Хэмо и не пытался уклониться; он откинул со лба волосы, выпрямился и произнес:
— Надо же мне хоть куда-то ходить. А то сижу здесь, как птица в клетке.
— Я же тебя, Хэмо, уберечь хочу, нянькаюсь с тобой, как с малым ребенком. Скоро дам тебе работу. Будь покоен.
И, не сказав больше ни слова, Эксмью вышел.
— Что ж, ничто не ново под луной.
— Что верно, то верно. Наша земля-матушка кружится, как на колесе. И в свое время давно минувшее возвращается вновь.
Разговор этот происходил в библиотеке аббатства Бермондси, среди старинных, покрытых пылью веков пергаментных свитков и фолиантов на цепочках. Барристер Майлз Вавасур и монах Джолланд сидели рядом за длинным столом, перед ними лежал список «Expositio Apocalypseos» Примасия, [73] и они обсуждали его сетования на жадность и жестокосердие некоторых епископов второго века.
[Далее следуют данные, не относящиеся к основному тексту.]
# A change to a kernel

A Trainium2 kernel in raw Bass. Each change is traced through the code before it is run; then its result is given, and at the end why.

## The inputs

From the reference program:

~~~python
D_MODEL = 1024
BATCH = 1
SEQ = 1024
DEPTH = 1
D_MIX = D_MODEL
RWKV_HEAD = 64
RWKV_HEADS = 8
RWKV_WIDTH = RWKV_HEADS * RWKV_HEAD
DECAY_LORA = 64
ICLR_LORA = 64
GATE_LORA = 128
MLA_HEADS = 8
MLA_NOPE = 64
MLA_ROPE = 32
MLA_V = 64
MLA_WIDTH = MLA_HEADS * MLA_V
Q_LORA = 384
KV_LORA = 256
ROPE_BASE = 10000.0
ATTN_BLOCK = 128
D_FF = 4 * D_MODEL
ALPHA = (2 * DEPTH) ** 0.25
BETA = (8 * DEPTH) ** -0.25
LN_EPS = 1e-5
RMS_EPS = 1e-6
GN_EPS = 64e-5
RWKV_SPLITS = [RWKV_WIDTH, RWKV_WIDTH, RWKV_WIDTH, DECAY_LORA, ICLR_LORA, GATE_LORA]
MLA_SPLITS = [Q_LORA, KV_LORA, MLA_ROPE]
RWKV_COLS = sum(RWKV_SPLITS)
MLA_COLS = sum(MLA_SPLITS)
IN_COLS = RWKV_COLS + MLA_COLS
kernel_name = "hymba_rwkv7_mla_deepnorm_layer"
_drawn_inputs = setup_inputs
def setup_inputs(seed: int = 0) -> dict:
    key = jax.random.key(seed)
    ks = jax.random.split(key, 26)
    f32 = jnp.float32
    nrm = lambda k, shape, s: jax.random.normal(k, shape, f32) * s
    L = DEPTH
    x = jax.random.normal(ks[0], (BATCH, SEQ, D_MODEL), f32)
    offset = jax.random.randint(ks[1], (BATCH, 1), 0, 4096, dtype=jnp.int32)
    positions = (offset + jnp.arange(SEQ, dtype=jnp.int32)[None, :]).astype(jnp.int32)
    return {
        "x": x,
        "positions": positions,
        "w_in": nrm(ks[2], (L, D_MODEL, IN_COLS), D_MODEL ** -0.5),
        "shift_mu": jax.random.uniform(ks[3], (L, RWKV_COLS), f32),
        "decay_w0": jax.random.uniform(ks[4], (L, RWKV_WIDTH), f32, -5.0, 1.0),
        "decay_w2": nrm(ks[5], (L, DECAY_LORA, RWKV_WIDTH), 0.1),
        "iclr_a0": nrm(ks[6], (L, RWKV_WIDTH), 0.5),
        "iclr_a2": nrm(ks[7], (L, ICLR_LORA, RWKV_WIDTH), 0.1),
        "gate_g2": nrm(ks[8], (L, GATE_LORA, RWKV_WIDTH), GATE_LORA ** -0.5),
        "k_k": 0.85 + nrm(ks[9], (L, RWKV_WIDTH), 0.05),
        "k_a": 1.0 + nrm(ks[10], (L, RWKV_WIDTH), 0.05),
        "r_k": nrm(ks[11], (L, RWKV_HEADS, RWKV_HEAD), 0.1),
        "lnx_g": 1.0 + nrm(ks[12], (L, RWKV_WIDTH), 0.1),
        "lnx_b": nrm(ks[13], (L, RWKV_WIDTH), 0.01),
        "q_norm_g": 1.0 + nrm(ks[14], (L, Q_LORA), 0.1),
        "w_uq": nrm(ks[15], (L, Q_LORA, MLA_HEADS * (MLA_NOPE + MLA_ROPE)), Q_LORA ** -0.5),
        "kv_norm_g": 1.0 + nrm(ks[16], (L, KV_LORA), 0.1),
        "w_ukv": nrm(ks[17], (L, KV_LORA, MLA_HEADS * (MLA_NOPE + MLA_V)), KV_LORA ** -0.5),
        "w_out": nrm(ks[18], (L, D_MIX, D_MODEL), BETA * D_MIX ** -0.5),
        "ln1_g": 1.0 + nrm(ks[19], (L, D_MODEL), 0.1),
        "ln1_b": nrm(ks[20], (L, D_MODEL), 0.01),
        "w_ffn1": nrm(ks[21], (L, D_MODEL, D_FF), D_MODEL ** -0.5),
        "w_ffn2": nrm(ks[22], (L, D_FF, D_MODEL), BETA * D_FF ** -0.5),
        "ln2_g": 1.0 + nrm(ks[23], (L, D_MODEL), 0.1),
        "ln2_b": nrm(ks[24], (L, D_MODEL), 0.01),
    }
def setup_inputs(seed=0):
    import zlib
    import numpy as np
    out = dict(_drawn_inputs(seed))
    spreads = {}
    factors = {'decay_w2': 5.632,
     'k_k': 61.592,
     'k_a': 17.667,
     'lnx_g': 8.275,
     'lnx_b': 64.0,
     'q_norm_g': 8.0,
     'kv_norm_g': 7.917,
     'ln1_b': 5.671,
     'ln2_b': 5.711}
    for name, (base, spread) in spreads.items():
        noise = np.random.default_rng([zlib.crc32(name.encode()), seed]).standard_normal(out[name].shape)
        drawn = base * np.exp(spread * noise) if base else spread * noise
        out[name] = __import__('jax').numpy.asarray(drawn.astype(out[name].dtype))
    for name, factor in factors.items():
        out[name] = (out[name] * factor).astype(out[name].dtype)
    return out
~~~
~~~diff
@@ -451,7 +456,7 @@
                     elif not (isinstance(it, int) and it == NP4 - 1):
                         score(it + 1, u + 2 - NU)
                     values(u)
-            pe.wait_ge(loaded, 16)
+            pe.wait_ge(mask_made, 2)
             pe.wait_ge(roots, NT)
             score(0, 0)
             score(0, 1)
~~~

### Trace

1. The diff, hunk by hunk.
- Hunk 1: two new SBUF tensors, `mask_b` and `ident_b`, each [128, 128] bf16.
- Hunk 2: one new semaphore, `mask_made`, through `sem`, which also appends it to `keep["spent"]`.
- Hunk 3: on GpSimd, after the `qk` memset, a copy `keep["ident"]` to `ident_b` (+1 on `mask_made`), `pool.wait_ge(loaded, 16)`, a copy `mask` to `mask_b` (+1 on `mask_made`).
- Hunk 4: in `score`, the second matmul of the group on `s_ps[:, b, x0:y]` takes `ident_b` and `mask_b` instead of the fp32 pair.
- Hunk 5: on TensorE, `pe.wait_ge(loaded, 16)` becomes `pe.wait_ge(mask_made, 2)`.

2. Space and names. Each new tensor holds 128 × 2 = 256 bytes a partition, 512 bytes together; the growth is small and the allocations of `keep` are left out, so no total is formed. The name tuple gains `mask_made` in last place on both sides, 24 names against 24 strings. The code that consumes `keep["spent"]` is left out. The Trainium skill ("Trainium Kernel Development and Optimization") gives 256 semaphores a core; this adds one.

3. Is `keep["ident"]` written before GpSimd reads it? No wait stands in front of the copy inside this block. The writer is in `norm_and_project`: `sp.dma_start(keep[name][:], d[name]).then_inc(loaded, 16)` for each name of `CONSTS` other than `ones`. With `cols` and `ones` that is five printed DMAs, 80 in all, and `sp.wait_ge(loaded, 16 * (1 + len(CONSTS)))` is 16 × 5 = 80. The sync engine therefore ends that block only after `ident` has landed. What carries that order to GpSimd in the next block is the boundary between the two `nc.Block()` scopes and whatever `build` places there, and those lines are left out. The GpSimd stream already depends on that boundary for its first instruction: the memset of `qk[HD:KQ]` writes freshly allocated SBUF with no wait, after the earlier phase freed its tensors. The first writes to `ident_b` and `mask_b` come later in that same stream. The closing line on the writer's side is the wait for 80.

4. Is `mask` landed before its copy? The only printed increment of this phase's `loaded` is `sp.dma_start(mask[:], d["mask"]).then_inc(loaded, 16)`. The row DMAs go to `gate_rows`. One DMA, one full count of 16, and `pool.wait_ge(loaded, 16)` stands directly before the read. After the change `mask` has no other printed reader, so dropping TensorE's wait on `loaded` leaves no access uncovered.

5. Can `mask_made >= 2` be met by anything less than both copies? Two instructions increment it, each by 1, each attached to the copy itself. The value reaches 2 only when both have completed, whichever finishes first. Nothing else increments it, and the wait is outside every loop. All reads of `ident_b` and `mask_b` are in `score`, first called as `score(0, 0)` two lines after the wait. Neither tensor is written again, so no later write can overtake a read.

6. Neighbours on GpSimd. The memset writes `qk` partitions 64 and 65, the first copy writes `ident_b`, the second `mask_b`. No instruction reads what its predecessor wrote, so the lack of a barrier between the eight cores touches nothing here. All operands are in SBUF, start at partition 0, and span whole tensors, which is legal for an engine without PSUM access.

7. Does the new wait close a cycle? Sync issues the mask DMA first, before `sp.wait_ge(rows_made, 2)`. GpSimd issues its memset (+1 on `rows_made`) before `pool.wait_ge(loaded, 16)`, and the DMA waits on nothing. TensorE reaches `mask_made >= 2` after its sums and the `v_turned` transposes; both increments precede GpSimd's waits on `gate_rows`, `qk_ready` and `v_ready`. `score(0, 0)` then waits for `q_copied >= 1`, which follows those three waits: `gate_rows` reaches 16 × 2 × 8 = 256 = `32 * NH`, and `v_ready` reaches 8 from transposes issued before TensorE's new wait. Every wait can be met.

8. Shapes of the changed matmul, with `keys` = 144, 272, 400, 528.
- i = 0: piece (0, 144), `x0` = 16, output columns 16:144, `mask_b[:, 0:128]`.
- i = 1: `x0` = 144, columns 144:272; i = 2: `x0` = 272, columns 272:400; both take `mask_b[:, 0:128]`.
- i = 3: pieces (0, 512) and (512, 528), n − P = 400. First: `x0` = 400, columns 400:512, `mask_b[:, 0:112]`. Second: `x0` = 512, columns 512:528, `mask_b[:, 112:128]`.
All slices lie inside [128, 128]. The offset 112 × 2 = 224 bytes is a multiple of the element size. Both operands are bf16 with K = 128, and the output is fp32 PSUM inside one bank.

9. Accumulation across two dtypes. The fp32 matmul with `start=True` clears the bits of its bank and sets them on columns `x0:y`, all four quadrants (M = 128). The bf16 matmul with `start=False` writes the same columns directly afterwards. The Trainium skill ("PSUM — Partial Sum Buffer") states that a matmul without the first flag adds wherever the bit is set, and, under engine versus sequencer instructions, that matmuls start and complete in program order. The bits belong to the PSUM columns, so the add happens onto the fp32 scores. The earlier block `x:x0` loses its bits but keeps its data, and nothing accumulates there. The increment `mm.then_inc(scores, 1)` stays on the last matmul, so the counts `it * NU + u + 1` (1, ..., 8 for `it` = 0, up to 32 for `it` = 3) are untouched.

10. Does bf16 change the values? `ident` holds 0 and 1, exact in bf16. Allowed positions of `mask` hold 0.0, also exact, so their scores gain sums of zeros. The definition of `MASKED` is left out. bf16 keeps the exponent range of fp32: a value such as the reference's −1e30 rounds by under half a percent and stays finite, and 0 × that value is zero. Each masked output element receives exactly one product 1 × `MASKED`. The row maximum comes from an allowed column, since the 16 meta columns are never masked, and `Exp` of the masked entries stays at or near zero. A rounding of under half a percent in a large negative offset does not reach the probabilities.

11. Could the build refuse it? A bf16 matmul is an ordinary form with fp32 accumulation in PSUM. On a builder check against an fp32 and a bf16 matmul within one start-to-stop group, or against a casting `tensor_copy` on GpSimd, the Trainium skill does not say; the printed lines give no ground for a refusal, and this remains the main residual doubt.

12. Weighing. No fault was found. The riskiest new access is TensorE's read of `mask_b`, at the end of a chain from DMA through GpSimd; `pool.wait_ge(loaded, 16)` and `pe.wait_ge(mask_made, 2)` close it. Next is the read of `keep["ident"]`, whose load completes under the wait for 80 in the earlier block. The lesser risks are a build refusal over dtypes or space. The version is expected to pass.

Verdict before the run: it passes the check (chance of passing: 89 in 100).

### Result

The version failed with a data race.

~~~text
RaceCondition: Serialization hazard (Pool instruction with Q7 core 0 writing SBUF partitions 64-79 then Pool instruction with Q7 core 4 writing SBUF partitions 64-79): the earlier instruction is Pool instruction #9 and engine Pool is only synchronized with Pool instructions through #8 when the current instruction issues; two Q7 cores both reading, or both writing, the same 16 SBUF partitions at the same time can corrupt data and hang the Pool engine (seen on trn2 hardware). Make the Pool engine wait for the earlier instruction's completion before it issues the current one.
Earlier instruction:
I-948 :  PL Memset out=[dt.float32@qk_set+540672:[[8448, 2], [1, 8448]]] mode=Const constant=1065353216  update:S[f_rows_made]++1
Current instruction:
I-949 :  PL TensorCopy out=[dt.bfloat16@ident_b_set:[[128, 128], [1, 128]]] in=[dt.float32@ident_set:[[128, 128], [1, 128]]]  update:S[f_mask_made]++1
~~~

Человек сторонний, случись ему увидеть этих совсем разных людей вместе, немало удивился бы тому, что законник столь высокого звания откинул с головы свой белый шелковый капюшон, чтобы без церемоний беседовать с рядовым монахом. Но Майлз Вавасур хорошо знал цену скромному бенедиктинцу. Джолланд, кладезь познаний, много лет трудился над комментарием к «Historia Ecclesiastica Brittaniarum et maxime gentis Anglorum» Беды [74] и считался величайшим знатоком ранней истории Англии и английской церкви. Однако, при всем уважении к учености монаха, Вавасур приехал к нему с иной целью — проверить, сколь крепка его вера, и узнать, распространяется ли она на все, что связано с его Богом. Подобно прочим членам общества «Доминус», Вавасур ничуть не верил в то, перед чем благоговел простой люд. Человек умный, любознательный, порывистый, он вдобавок, как истый законник, питал особое пристрастие к дебатам и острой полемике. Словно стремясь приоткрыть истинный характер барристера, природа наделила его крупным носом и большим ртом. Хотя в Бермондзи он приехал и для того, чтобы разузнать подробности некоторых чудес, связанных с историей аббатства Гластонбери, разговор пошел по иному руслу. В мире непременно будут происходить новые важные события, уверенно заявил монах.